Patently Conflicted: Medical Schools Have Gotten into the Health Technology Business in a Big Way, but in the Wake of Litigation, Institutions May Surface as Guilty of Conflicts of Interest

By Otrompke, John | University Business, February 2004 | Go to article overview

Patently Conflicted: Medical Schools Have Gotten into the Health Technology Business in a Big Way, but in the Wake of Litigation, Institutions May Surface as Guilty of Conflicts of Interest


Otrompke, John, University Business


On its surface, the ripples of development activity generated by the Bayh-Dole Act seem to know no containment. The 1980 act has spurred technological development and led to massive reinvestments by the country's universities. In the medical field, the policy preceded a wave of new pharmaceuticals development, with almost 400 new therapeutic agents in clinical trials in the field of ontology alone.

The field of healthcare, in fact, is of singular note with regard to the Bayh-Dole Act. Medicine may be the one field wherein the principles of Bayh-Dole hit the wall of controversy--a controversy which has become more pronounced as a number of voluntary standards have emerged which seem to cut against the grain of the federal Law.

It all has to do with conflicts of interest. Recent trends may indicate an inherent contradiction in the Bayh-Dole Act's policies, at least vis-a-vis medical care. For since a number of tragic deaths in the late 1990s, professional medical organizations have been devising conflict-of-interest rules for healthcare-related research, and in March 2003, the federal government followed suit with the publication by the U.S. Department of Health and Human Services (www.dhhs.gov) of a voluntary guidance on the subject. Last fall, the trend came full circle as the Association of American Medical Colleges (www.aamc.org) published its standards for institutional conflicts of interest in biomedical research.
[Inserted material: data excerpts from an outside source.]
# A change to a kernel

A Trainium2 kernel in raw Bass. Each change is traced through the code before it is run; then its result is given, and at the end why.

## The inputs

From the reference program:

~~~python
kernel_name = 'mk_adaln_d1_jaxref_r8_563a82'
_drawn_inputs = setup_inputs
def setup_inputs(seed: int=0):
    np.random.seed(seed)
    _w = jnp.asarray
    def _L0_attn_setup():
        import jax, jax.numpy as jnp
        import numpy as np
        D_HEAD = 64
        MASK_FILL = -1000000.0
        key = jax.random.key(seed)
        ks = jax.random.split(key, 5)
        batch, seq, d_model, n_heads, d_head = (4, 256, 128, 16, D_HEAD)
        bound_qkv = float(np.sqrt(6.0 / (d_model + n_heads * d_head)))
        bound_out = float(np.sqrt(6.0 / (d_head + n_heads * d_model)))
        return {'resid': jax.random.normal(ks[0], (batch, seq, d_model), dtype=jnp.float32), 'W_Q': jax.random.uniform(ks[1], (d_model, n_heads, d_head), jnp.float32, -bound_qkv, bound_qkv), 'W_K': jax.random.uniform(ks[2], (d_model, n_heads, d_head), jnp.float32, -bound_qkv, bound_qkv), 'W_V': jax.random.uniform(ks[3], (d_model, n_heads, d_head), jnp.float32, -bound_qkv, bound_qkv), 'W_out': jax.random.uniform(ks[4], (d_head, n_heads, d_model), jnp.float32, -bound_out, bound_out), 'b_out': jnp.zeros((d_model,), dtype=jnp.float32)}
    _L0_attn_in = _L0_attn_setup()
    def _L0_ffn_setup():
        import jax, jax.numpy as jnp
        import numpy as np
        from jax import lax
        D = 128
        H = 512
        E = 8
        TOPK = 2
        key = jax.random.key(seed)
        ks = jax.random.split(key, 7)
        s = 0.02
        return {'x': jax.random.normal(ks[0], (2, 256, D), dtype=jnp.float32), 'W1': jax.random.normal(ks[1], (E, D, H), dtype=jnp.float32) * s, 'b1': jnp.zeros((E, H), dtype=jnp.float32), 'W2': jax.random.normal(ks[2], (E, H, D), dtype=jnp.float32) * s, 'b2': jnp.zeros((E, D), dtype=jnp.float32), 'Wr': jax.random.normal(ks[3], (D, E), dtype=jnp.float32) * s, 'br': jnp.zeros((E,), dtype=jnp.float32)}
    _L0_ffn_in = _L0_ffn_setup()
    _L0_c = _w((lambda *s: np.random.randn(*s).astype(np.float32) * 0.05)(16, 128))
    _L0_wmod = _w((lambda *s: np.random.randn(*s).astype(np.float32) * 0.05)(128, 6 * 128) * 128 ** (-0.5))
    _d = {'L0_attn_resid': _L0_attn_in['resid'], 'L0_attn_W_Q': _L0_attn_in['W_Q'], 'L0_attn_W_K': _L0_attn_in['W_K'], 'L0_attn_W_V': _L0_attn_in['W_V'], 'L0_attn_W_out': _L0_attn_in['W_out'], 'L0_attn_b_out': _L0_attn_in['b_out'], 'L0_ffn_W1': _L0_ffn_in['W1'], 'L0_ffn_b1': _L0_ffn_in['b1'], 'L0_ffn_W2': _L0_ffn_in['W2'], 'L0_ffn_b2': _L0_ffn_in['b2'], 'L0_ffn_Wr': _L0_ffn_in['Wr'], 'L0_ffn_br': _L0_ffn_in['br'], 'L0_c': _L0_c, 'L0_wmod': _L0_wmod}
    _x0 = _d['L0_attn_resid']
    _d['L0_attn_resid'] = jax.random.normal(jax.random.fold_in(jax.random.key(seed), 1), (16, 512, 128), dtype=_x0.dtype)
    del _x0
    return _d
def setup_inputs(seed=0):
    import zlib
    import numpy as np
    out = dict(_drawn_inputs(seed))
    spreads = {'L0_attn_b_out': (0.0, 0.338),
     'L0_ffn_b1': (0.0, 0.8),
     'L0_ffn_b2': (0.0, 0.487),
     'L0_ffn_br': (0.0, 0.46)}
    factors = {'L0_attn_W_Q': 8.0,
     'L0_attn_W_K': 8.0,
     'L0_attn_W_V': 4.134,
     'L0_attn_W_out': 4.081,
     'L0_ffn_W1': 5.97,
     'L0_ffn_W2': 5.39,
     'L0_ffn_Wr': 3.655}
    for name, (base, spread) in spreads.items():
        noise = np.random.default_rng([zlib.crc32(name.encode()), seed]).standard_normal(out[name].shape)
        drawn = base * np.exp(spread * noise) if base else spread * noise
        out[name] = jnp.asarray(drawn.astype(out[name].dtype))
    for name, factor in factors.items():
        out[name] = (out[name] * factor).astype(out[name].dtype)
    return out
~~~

Problem is, there are a lot of dollars attached to the patent interests in that research. According to the most recent license survey by the Association of University Technology Managers (www.autm.net), in the past 10 years, federal government research expenditures at U.S. hospitals and medical research institutions have nearly tripled, rising from just over half a billion dollars in 1991, to $1.47 billion in 2001. Patents filed by these institutions rose from 416 in 1991, to 1,212 in 2001, according to the survey.
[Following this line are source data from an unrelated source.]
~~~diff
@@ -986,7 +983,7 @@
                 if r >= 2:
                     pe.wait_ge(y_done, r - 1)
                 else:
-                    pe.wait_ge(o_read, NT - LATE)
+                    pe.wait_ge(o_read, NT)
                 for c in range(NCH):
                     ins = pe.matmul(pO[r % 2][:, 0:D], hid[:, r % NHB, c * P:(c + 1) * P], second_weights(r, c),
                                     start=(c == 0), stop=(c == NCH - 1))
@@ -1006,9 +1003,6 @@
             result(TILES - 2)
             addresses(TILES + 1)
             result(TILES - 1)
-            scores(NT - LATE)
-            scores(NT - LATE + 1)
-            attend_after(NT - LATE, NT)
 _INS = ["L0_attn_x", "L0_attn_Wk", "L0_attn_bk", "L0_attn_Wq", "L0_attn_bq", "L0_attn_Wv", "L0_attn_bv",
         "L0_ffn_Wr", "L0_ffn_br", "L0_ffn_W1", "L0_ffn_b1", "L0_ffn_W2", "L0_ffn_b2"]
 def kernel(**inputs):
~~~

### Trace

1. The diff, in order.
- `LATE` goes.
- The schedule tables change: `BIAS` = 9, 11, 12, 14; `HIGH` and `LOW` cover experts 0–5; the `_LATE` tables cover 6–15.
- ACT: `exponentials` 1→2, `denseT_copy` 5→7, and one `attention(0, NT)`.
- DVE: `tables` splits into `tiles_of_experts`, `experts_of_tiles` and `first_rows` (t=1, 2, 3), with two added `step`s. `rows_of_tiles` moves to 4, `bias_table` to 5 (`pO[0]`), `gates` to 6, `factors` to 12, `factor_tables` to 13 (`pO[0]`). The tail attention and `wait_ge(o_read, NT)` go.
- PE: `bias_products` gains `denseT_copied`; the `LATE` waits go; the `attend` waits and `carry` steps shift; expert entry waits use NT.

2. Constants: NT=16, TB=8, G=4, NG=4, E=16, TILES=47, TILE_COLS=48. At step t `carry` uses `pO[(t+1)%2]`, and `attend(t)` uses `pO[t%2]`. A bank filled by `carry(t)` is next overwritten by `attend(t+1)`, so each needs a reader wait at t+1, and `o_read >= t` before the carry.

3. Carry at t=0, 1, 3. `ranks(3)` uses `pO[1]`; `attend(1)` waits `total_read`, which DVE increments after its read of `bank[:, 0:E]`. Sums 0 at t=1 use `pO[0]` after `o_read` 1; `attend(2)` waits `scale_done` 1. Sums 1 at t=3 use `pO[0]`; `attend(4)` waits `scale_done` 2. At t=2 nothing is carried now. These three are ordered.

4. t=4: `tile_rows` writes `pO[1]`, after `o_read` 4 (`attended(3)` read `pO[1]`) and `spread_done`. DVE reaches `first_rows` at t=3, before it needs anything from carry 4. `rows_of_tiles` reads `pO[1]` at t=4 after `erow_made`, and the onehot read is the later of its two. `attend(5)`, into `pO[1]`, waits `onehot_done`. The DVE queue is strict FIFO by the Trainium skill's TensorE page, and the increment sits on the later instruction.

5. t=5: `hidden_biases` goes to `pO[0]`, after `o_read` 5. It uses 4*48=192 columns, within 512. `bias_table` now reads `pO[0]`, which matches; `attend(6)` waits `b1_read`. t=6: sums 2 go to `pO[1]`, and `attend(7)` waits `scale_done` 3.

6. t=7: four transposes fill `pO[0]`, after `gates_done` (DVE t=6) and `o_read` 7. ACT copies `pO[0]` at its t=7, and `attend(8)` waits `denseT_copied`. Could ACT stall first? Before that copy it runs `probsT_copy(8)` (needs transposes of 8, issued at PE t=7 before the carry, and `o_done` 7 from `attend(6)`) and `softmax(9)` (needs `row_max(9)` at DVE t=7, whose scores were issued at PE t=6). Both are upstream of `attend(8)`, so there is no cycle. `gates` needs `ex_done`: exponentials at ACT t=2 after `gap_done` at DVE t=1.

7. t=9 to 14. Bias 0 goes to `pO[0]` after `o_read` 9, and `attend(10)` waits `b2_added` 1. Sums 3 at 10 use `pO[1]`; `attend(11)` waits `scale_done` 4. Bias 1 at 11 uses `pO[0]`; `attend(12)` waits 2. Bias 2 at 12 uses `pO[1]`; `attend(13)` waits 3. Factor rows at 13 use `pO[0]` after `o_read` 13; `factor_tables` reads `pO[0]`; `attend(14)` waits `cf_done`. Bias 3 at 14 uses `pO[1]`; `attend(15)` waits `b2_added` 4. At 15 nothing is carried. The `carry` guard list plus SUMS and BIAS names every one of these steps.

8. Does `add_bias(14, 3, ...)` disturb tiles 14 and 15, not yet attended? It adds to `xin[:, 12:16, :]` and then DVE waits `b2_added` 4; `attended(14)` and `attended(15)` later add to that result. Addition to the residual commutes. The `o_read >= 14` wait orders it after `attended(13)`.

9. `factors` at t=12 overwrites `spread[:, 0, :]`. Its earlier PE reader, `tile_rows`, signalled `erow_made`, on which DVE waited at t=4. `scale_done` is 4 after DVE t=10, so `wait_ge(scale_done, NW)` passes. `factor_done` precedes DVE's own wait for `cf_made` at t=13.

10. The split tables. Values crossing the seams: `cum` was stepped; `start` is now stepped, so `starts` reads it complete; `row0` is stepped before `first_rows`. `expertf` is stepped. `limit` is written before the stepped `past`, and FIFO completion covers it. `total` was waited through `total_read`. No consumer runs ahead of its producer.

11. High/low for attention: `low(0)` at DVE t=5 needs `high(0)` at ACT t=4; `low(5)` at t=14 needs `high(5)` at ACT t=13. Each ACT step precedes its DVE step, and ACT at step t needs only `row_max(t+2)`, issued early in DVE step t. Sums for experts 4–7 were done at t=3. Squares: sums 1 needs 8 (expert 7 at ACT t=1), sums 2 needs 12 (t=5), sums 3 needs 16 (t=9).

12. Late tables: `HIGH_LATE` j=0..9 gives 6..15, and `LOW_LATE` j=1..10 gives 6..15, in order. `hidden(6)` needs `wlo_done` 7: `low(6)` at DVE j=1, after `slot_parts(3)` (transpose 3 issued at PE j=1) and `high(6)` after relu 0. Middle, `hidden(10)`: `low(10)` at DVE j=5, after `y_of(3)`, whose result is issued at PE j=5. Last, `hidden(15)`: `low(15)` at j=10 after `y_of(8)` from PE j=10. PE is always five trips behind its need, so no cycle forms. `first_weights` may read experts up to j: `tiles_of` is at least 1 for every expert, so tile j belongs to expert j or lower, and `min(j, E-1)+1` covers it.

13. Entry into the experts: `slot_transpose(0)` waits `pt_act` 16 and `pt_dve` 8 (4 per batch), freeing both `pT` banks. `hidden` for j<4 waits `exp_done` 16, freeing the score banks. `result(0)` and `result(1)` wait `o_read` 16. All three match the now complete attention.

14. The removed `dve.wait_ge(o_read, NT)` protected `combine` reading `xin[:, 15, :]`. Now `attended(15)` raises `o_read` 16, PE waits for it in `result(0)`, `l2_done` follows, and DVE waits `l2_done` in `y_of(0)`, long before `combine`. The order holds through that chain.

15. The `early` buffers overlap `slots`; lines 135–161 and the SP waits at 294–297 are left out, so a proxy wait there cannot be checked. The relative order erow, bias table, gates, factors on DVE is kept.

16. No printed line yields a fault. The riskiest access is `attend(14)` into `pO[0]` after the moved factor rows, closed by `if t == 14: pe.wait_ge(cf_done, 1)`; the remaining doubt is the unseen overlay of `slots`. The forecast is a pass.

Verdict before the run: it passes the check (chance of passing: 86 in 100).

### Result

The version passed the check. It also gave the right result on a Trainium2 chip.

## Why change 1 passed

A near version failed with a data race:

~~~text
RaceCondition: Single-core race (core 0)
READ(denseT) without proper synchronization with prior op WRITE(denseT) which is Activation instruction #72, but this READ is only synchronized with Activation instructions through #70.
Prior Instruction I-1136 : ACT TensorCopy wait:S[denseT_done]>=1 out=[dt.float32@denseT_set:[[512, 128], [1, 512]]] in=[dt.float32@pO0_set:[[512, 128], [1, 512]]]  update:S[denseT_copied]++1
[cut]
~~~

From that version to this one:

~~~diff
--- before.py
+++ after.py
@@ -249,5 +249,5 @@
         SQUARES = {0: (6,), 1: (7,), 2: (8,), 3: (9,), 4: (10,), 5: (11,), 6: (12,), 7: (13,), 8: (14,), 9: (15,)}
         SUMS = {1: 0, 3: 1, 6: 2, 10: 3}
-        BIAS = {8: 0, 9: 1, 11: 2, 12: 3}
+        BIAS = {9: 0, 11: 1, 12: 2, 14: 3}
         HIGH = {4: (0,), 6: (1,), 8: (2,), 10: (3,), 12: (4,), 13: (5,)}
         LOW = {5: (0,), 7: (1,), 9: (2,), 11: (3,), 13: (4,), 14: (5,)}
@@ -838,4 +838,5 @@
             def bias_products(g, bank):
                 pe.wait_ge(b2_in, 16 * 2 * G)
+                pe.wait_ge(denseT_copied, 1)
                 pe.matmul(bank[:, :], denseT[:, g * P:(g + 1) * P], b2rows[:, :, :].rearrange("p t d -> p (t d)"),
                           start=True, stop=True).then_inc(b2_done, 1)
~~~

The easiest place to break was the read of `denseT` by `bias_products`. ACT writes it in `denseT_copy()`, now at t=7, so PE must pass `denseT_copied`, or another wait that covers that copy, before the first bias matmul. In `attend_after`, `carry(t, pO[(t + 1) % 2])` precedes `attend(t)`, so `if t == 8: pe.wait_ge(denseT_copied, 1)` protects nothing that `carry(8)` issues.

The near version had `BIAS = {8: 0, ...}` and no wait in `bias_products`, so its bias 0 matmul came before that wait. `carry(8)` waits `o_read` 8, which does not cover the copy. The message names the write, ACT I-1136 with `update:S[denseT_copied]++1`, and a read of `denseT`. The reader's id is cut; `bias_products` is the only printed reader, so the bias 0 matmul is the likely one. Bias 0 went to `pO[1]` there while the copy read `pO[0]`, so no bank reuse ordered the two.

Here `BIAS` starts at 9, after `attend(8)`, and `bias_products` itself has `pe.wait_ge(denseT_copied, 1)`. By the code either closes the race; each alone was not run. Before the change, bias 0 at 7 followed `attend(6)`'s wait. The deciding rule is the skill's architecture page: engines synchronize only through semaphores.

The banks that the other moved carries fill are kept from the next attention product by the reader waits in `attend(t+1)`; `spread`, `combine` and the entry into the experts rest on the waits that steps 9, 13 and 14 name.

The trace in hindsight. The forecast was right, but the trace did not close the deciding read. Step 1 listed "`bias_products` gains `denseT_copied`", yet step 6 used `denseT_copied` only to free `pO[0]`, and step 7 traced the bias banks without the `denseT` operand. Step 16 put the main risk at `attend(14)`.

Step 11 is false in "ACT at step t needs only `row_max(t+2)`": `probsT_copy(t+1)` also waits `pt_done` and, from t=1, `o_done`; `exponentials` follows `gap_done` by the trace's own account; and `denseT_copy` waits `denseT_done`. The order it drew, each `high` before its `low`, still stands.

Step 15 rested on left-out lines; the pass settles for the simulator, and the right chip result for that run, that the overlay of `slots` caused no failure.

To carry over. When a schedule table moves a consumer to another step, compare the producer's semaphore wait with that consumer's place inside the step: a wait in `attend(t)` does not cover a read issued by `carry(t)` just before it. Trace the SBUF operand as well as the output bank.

American medical schools, some say, seem to have an inherent financial conflict whenever they host clinical trials on technology in which they hold a patent interest.

The Evolution of a New Standard?

Let's step back a bit, for a refresher course on the Bayh-Dole Act itself.

The 1980 Act gives research institutions the right to seek a patent interest in discoveries made with federal funds. Institutions generally proceed to license the technology at a fairly early stage, thereby garnering more investment dollars to conduct clinical trials (eventually, on human subjects), as a drug, device, or discovery gradually makes its way from the level of basic science all the way to the marketplace.

And the law places other requirements on those institutions which choose to patent a discovery funded with federal money, reminds William Tew, assistant provost and assistant dean at Johns Hopkins School of Medicine (MD). "It requires that we seek licensees, that we show preference for small companies; and that we share the income with the inventor, for the inventor's personal use," he says. "Like some other institutions, Johns Hopkins shares 35 percent of the net value with the inventor," he adds.

Still, it is because of this patent interest that some analysts theorize research institutions and their employees have a financial conflict of interest, which gives rise to two concerns in research: 1) the objectivity of the research itself, and 2) especially in the healthcare field, the protection of the human research subjects. Medical advances usually must undergo clinical testing on significant populations of human subjects before the FDA allows them to be marketed, but these clinical trials may be conducted at the patent-owning institution, at another institution, or independently by a "contract research organization" (CRO).

Since the tragic death of Jesse Gelsinger, a healthy teenager who participated in a gene therapy trial and died in 1999, it is the issue of human participant protection which has gotten the most attention.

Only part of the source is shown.